- [Task to complete]:
Nothing but the lines from the start of the records below through the line that has "[P, 1], F32)" should appear, each exactly as given.

- [Recorded data]:
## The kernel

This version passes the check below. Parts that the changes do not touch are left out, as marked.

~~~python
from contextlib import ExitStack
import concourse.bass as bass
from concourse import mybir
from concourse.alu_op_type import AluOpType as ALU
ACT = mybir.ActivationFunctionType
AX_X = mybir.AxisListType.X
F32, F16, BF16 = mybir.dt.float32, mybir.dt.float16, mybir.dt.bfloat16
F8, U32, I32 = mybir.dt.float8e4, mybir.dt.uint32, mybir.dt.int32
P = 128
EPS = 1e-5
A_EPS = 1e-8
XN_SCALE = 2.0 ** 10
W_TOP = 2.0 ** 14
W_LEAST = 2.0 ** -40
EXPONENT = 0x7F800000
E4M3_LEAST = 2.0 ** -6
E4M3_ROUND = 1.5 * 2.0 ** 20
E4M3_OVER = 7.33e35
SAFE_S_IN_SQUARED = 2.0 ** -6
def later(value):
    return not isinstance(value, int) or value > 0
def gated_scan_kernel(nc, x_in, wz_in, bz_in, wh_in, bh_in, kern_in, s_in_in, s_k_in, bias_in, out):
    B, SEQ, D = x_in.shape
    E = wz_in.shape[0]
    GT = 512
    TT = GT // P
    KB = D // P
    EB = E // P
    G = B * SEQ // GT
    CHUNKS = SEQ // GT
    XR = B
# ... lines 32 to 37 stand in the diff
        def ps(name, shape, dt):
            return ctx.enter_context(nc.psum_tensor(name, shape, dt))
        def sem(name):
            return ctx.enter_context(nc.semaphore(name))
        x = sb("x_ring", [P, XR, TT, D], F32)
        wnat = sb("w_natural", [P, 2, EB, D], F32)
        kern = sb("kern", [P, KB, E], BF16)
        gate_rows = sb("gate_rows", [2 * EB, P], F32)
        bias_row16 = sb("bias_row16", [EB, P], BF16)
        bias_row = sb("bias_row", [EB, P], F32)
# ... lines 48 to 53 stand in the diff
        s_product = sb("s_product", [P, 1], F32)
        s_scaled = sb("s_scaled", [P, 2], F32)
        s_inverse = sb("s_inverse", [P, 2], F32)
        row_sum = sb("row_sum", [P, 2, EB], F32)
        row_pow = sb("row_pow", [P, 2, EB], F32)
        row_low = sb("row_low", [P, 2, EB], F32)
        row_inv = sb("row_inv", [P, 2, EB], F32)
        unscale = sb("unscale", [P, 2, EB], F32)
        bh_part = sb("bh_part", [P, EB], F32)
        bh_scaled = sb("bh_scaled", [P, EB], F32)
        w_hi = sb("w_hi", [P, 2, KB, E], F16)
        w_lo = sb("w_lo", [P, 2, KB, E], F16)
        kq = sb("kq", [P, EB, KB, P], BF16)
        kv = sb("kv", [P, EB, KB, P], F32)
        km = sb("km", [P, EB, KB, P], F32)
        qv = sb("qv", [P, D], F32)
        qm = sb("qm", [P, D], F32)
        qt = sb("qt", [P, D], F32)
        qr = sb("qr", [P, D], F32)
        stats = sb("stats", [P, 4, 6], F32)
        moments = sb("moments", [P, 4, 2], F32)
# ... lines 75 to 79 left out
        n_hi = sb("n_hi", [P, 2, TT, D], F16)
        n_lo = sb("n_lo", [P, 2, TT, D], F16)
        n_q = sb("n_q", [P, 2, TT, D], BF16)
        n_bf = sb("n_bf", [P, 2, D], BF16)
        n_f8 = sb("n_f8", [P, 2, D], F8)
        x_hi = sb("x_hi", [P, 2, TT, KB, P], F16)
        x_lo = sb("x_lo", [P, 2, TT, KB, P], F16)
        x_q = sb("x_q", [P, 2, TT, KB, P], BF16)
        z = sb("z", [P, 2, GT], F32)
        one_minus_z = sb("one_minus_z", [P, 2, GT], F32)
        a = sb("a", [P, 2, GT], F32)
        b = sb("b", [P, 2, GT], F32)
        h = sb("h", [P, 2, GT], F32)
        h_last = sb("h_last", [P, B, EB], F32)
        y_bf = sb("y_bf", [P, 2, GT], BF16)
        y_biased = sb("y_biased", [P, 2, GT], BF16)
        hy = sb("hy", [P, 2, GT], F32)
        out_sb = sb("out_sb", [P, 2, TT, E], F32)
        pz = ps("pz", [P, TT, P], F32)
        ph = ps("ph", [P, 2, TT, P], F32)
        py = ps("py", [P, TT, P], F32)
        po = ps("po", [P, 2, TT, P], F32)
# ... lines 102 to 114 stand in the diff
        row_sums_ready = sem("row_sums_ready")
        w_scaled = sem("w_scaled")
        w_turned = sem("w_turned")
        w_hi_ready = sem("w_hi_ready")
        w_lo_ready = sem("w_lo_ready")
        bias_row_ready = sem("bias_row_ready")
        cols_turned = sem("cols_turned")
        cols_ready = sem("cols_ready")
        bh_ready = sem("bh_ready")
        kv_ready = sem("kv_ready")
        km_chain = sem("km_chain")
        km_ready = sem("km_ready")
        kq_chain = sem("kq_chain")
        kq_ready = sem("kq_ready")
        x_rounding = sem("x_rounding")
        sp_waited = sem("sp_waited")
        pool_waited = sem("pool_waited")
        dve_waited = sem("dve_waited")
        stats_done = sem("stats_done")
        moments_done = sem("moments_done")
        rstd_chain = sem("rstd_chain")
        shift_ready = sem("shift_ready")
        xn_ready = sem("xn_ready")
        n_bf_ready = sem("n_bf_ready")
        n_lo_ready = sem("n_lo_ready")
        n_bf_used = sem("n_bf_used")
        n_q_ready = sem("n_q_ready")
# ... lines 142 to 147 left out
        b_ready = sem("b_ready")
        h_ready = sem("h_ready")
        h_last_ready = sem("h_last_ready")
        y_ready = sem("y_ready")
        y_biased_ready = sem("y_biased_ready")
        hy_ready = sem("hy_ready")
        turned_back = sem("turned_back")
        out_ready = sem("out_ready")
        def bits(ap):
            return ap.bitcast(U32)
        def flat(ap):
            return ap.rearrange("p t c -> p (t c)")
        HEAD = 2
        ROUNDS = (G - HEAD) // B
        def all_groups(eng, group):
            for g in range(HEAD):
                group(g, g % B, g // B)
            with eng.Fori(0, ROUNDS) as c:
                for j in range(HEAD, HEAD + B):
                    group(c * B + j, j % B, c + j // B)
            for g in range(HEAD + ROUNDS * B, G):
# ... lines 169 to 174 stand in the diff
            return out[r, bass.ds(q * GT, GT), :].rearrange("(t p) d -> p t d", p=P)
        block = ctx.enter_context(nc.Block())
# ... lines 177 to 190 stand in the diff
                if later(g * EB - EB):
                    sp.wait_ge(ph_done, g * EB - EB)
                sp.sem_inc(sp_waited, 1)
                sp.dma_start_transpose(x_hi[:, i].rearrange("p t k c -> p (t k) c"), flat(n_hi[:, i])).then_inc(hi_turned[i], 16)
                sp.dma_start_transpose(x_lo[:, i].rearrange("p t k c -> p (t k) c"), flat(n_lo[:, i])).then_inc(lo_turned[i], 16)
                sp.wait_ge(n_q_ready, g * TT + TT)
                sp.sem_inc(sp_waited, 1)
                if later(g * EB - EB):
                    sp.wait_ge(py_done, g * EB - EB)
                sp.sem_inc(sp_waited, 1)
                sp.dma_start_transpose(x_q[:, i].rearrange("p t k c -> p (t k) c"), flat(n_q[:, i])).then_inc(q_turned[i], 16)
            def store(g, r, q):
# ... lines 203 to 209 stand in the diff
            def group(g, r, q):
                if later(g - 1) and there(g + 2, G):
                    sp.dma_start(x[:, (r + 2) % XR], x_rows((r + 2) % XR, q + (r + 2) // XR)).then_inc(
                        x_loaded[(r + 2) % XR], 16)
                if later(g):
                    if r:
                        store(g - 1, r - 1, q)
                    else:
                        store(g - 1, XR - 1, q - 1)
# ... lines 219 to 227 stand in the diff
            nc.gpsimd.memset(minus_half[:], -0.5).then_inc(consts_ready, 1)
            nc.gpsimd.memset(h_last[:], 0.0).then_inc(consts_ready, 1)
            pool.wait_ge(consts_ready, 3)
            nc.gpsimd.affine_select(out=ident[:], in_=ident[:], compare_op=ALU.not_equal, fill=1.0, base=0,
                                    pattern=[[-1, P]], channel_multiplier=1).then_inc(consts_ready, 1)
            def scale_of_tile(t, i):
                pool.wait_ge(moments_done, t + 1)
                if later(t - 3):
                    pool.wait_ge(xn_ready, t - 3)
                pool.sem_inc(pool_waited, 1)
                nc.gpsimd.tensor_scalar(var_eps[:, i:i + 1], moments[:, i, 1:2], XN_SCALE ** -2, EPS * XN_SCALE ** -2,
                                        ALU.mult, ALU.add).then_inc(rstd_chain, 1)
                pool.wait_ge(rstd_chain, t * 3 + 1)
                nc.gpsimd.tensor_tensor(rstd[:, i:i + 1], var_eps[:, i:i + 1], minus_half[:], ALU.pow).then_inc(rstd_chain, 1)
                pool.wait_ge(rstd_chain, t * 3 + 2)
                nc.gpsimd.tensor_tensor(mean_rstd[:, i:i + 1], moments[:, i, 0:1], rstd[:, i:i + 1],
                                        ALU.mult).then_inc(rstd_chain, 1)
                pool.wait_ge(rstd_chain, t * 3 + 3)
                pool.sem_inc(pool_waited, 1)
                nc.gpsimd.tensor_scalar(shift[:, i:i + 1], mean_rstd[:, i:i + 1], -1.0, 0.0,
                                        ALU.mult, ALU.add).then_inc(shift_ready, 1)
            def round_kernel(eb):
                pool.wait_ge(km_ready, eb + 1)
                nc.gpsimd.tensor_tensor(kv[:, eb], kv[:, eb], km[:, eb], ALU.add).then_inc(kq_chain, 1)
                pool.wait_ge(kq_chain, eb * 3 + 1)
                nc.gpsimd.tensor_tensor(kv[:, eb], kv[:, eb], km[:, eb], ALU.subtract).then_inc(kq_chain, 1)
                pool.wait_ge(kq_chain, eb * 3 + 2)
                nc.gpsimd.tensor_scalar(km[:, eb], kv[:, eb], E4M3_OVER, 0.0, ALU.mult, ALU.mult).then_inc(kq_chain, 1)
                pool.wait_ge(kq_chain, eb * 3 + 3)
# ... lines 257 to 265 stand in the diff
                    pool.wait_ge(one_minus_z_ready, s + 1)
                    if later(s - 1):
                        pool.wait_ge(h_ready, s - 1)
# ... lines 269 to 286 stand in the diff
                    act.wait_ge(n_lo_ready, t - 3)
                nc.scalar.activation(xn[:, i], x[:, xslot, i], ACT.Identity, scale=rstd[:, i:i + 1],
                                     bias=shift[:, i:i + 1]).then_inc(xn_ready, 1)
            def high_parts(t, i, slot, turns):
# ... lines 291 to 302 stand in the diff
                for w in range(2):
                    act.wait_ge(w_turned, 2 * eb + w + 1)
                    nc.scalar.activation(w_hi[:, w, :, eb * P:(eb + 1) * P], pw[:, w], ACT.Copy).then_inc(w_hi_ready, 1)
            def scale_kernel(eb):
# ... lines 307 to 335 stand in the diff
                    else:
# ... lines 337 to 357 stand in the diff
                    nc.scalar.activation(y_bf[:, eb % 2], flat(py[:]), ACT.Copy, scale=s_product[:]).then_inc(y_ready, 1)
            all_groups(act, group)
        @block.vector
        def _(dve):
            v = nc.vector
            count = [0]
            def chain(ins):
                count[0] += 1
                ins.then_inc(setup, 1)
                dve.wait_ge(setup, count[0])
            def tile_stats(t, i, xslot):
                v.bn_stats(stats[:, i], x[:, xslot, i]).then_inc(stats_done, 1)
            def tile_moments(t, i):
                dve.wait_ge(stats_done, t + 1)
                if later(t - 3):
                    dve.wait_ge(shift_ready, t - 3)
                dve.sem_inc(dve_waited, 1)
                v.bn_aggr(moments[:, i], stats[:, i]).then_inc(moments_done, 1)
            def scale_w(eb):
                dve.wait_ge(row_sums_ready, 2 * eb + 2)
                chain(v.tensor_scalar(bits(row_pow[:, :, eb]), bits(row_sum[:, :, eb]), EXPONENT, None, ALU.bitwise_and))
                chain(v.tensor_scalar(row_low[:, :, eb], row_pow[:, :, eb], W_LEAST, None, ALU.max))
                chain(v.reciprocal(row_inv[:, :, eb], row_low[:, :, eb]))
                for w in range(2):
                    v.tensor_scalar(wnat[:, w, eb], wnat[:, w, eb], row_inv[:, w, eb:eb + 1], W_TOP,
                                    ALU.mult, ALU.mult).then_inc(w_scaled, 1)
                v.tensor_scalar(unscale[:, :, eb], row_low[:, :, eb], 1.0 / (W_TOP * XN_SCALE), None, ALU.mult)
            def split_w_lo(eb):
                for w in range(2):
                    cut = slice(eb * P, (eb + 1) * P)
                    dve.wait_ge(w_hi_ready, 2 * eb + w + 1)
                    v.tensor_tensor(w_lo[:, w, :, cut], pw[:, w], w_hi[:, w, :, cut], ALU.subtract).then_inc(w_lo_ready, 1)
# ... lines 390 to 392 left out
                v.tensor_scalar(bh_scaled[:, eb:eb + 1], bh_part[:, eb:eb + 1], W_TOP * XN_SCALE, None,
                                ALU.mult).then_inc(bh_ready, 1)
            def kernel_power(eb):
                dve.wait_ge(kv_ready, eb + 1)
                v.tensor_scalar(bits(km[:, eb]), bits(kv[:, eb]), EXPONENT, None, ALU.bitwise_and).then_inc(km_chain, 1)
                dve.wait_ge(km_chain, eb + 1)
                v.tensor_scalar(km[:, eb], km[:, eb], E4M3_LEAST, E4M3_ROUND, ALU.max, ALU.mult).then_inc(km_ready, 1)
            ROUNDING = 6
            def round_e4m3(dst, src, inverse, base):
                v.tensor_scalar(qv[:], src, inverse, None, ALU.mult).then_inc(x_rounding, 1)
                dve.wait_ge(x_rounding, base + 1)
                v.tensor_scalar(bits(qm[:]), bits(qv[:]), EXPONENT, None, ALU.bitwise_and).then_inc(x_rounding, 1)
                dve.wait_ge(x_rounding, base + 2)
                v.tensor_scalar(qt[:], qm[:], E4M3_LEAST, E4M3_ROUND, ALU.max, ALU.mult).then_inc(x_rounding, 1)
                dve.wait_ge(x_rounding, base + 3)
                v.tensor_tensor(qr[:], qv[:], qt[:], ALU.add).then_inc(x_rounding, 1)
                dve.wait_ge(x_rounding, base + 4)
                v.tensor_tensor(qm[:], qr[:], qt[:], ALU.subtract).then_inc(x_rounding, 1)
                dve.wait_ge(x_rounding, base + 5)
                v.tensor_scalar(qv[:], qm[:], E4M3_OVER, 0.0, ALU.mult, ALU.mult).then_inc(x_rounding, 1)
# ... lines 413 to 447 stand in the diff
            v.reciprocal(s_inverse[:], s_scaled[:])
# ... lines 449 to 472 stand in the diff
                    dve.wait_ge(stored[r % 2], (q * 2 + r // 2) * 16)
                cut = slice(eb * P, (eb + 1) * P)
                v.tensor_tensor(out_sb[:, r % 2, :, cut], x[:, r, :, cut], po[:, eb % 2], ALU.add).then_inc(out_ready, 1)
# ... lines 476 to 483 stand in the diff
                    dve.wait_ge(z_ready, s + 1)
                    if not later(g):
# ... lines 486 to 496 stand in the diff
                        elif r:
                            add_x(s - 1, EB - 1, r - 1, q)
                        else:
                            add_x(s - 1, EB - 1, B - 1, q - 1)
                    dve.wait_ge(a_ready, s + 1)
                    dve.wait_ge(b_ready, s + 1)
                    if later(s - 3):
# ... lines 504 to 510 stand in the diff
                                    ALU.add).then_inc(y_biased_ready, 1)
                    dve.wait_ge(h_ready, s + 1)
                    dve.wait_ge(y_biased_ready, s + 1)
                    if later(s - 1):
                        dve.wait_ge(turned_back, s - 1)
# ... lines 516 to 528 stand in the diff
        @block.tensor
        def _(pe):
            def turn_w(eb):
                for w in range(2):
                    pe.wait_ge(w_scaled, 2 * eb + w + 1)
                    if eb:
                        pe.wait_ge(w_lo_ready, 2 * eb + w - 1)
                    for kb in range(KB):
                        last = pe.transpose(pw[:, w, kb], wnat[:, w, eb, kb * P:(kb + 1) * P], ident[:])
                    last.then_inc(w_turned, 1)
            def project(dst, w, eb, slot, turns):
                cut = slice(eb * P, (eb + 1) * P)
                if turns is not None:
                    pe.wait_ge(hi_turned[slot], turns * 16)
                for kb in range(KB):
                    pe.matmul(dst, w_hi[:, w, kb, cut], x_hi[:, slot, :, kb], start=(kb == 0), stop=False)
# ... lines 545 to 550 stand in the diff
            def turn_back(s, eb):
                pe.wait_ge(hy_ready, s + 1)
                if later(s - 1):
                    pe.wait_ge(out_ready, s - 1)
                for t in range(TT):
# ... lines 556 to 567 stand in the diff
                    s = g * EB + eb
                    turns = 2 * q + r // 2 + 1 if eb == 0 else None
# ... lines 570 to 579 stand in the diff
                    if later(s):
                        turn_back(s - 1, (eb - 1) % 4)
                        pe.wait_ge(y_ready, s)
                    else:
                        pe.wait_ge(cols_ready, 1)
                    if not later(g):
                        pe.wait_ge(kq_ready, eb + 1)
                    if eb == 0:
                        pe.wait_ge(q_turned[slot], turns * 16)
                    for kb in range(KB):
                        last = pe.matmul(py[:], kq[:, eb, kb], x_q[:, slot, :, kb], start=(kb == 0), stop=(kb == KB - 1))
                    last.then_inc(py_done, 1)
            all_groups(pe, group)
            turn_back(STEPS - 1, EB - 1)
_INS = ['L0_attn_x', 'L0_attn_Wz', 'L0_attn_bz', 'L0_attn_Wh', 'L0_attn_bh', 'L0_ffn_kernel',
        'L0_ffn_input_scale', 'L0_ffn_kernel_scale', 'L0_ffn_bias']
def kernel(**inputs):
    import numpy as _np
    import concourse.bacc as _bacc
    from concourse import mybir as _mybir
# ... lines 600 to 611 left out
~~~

- [Solution to this task]:
## The kernel

This version passes the check below. Parts that the changes do not touch are left out, as marked.

~~~python
from contextlib import ExitStack
import concourse.bass as bass
from concourse import mybir
from concourse.alu_op_type import AluOpType as ALU
ACT = mybir.ActivationFunctionType
AX_X = mybir.AxisListType.X
F32, F16, BF16 = mybir.dt.float32, mybir.dt.float16, mybir.dt.bfloat16
F8, U32, I32 = mybir.dt.float8e4, mybir.dt.uint32, mybir.dt.int32
P = 128
EPS = 1e-5
A_EPS = 1e-8
XN_SCALE = 2.0 ** 10
W_TOP = 2.0 ** 14
W_LEAST = 2.0 ** -40
EXPONENT = 0x7F800000
E4M3_LEAST = 2.0 ** -6
E4M3_ROUND = 1.5 * 2.0 ** 20
E4M3_OVER = 7.33e35
SAFE_S_IN_SQUARED = 2.0 ** -6
def later(value):
    return not isinstance(value, int) or value > 0
def gated_scan_kernel(nc, x_in, wz_in, bz_in, wh_in, bh_in, kern_in, s_in_in, s_k_in, bias_in, out):
    B, SEQ, D = x_in.shape
    E = wz_in.shape[0]
    GT = 512
    TT = GT // P
    KB = D // P
    EB = E // P
    G = B * SEQ // GT
    CHUNKS = SEQ // GT
    XR = B
# ... lines 32 to 37 stand in the diff
        def ps(name, shape, dt):
            return ctx.enter_context(nc.psum_tensor(name, shape, dt))
        def sem(name):
            return ctx.enter_context(nc.semaphore(name))
        x = sb("x_ring", [P, XR, TT, D], F32)
        wnat = sb("w_natural", [P, 2, EB, D], F32)
        kern = sb("kern", [P, KB, E], BF16)
        gate_rows = sb("gate_rows", [2 * EB, P], F32)
        bias_row16 = sb("bias_row16", [EB, P], BF16)
        bias_row = sb("bias_row", [EB, P], F32)
# ... lines 48 to 53 stand in the diff
        s_product = sb("s_product", [P, 1], F32)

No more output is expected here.